A new study has questioned the current health guidelines about sodium intake – but don’t dig into that pack of salt ‘n’ vinegar just yet as too much is still bad for you as well.

Image: Ulleskelf via Flickr

FOR YEARS DOCTORS have warned that too much salt is bad for us and we should reduce our consumption of salty foods.

It now looks like that advice may be about to change slightly as a new study has found that although high levels of salt still puts people at risk of major heart problems, so does a low level of sodium intake.

The research, published in the Journal of the American Medical Association, found a link between a low intake of salt and an increased risk of dying from a cardiovascular event or being hospitalised with congestive heart failure.

Moderate intake is associated with the lowest risk of heart problems. So, the lesson is to get it just right.

Using 25-hour urinary data from almost 30,000 people at risk of heart disease, the researchers – led by an Irish doctor – found that moderate excretion is between 4 to 5.99 grams per day.

Compared to that happy-medium, sodium excretion of greater than 6-7 grams per day is associated with an increased risk of all heart problems. Excretion of less than 3 grams per day could lead to death from heart problems or congestive heart failure.

Calls for new guidelines

Professor Martin O’Donnell from NUI Galway, the paper’s lead researcher, said the important health issue had become topical again because of the recent publication of another study reporting an association between low-sodium intake and cardiac death.

“In general, previous observational studies have either reported a positive association, no association or an inverse association between sodium intake and heart disease and stroke. This has resulted in a lot of controversy. Our study is the first to report a J-shaped association between sodium intake and cardiovascular disease, which may explain why previous studies have found different results,” he said.

Current guidelines for salt intake that recommend less than 2.3 grams per day should now be questioned, said the report.

This will be particularly important for patients already suffering with heart diseases as they are vulnerable to the cardiovascular effects of very high or low-salt intake and are most likely to receive advice about restricting salt in their diets.

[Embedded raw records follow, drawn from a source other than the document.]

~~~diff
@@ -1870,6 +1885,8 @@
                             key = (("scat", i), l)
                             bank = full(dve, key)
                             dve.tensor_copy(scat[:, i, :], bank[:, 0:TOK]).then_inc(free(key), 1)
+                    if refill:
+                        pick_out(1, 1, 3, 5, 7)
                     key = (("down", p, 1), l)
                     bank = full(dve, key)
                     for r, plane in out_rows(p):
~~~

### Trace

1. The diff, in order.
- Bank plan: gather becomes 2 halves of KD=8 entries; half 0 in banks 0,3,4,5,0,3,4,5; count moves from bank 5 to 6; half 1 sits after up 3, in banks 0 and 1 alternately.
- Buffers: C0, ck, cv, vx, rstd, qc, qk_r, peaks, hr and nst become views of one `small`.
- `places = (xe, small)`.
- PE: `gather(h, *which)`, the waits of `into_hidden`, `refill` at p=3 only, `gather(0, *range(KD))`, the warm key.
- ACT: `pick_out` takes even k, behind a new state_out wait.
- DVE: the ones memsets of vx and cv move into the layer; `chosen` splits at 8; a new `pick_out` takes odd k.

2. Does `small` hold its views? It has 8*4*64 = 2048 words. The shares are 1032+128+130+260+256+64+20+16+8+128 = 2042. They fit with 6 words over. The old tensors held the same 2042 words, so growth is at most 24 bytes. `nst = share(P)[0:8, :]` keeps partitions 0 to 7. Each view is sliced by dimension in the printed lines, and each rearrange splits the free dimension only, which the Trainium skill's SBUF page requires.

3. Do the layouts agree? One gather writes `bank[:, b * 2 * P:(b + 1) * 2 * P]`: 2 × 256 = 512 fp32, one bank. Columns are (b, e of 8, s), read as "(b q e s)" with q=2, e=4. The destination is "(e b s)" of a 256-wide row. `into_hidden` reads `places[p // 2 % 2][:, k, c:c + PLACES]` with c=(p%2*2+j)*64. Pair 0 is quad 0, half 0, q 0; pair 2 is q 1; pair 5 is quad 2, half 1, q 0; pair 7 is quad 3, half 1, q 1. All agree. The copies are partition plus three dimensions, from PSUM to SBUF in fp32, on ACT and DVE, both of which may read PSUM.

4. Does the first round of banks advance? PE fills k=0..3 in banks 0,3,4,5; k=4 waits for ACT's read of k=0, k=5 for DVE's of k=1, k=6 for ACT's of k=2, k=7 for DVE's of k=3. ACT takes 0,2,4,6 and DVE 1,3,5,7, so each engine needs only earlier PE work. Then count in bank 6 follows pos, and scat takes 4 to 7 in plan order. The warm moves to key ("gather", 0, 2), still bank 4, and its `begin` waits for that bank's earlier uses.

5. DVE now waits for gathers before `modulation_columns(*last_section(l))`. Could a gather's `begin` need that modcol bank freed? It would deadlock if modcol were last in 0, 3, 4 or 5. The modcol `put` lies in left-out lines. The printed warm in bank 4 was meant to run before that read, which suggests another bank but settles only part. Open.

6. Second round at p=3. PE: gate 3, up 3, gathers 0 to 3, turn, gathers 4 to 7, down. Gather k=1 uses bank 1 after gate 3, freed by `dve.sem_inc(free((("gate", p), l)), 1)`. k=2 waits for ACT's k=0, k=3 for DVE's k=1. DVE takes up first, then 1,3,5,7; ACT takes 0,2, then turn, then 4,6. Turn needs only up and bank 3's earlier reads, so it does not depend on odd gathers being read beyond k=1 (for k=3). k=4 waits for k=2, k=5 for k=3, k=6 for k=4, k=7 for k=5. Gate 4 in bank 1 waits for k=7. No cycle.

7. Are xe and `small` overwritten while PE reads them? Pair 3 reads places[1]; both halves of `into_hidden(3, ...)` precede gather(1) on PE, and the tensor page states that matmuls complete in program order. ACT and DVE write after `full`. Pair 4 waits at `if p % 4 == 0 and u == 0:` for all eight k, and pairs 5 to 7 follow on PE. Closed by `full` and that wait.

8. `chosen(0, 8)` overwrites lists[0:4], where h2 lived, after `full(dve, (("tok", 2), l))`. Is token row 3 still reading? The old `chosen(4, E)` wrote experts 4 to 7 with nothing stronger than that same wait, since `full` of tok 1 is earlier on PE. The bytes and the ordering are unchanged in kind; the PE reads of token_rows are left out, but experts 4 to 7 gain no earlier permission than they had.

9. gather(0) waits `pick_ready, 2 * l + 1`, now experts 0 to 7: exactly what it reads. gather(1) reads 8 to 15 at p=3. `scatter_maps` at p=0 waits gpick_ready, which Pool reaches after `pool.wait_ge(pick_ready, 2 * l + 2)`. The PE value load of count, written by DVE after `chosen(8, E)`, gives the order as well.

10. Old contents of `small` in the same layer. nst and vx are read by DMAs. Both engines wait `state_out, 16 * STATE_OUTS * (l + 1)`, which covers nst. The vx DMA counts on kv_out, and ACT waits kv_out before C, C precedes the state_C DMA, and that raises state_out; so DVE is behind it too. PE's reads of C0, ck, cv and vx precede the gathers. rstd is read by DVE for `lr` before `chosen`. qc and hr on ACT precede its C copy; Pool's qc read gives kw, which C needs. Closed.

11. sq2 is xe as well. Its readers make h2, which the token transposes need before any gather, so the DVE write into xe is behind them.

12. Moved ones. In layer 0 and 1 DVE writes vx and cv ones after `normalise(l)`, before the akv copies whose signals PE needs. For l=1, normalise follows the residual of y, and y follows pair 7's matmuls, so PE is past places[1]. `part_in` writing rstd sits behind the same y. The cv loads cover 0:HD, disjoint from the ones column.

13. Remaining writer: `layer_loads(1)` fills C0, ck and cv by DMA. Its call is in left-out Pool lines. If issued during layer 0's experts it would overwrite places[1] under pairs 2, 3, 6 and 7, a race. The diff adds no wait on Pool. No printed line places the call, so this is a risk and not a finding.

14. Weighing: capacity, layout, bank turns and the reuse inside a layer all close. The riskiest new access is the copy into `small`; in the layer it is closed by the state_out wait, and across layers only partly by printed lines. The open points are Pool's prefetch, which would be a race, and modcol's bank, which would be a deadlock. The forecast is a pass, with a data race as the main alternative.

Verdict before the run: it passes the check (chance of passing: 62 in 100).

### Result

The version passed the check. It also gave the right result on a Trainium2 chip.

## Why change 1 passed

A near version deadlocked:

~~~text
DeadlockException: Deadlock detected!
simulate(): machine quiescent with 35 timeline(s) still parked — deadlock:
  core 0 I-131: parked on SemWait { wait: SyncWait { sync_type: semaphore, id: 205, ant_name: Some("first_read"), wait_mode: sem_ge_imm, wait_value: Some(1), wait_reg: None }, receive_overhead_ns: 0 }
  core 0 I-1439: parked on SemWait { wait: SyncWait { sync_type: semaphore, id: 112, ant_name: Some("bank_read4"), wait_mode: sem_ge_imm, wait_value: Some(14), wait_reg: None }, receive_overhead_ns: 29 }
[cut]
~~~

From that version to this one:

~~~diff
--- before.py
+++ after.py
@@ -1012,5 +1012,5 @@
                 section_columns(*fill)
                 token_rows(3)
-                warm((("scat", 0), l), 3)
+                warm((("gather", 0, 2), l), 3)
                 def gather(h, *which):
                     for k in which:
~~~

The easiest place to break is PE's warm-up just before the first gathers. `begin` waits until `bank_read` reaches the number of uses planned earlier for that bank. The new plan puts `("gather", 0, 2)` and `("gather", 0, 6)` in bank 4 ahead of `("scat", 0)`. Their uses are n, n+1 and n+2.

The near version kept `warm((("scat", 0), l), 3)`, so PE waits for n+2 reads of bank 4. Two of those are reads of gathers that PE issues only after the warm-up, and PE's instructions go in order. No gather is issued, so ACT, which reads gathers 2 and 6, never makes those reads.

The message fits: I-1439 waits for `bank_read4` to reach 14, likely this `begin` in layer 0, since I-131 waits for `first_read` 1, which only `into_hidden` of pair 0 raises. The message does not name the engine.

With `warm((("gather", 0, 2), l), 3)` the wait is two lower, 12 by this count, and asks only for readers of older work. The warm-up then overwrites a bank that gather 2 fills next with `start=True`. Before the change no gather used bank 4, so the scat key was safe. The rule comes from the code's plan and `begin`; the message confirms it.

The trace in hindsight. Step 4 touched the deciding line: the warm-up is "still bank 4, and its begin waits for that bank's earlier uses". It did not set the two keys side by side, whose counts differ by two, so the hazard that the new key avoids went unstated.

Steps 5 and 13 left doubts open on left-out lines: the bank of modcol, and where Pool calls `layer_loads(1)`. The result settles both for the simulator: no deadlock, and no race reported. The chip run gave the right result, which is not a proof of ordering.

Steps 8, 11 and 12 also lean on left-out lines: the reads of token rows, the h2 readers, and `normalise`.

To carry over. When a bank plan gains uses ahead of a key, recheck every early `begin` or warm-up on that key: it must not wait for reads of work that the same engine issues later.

Professor O’Donnell said that his study confirms that high sodium intake is associated with increased risk of heart disease but also raises uncertainty about whether those with average salt intake should reduce it even further.

The authors have called for a large trial to determine whether reducing sodium intakes from moderate to low can result in lower rates of heart disease and stroke.

“While we accept there are challenges to conducting such trials, they are required urgently given their public health implications,” concluded Professor O’Donnell.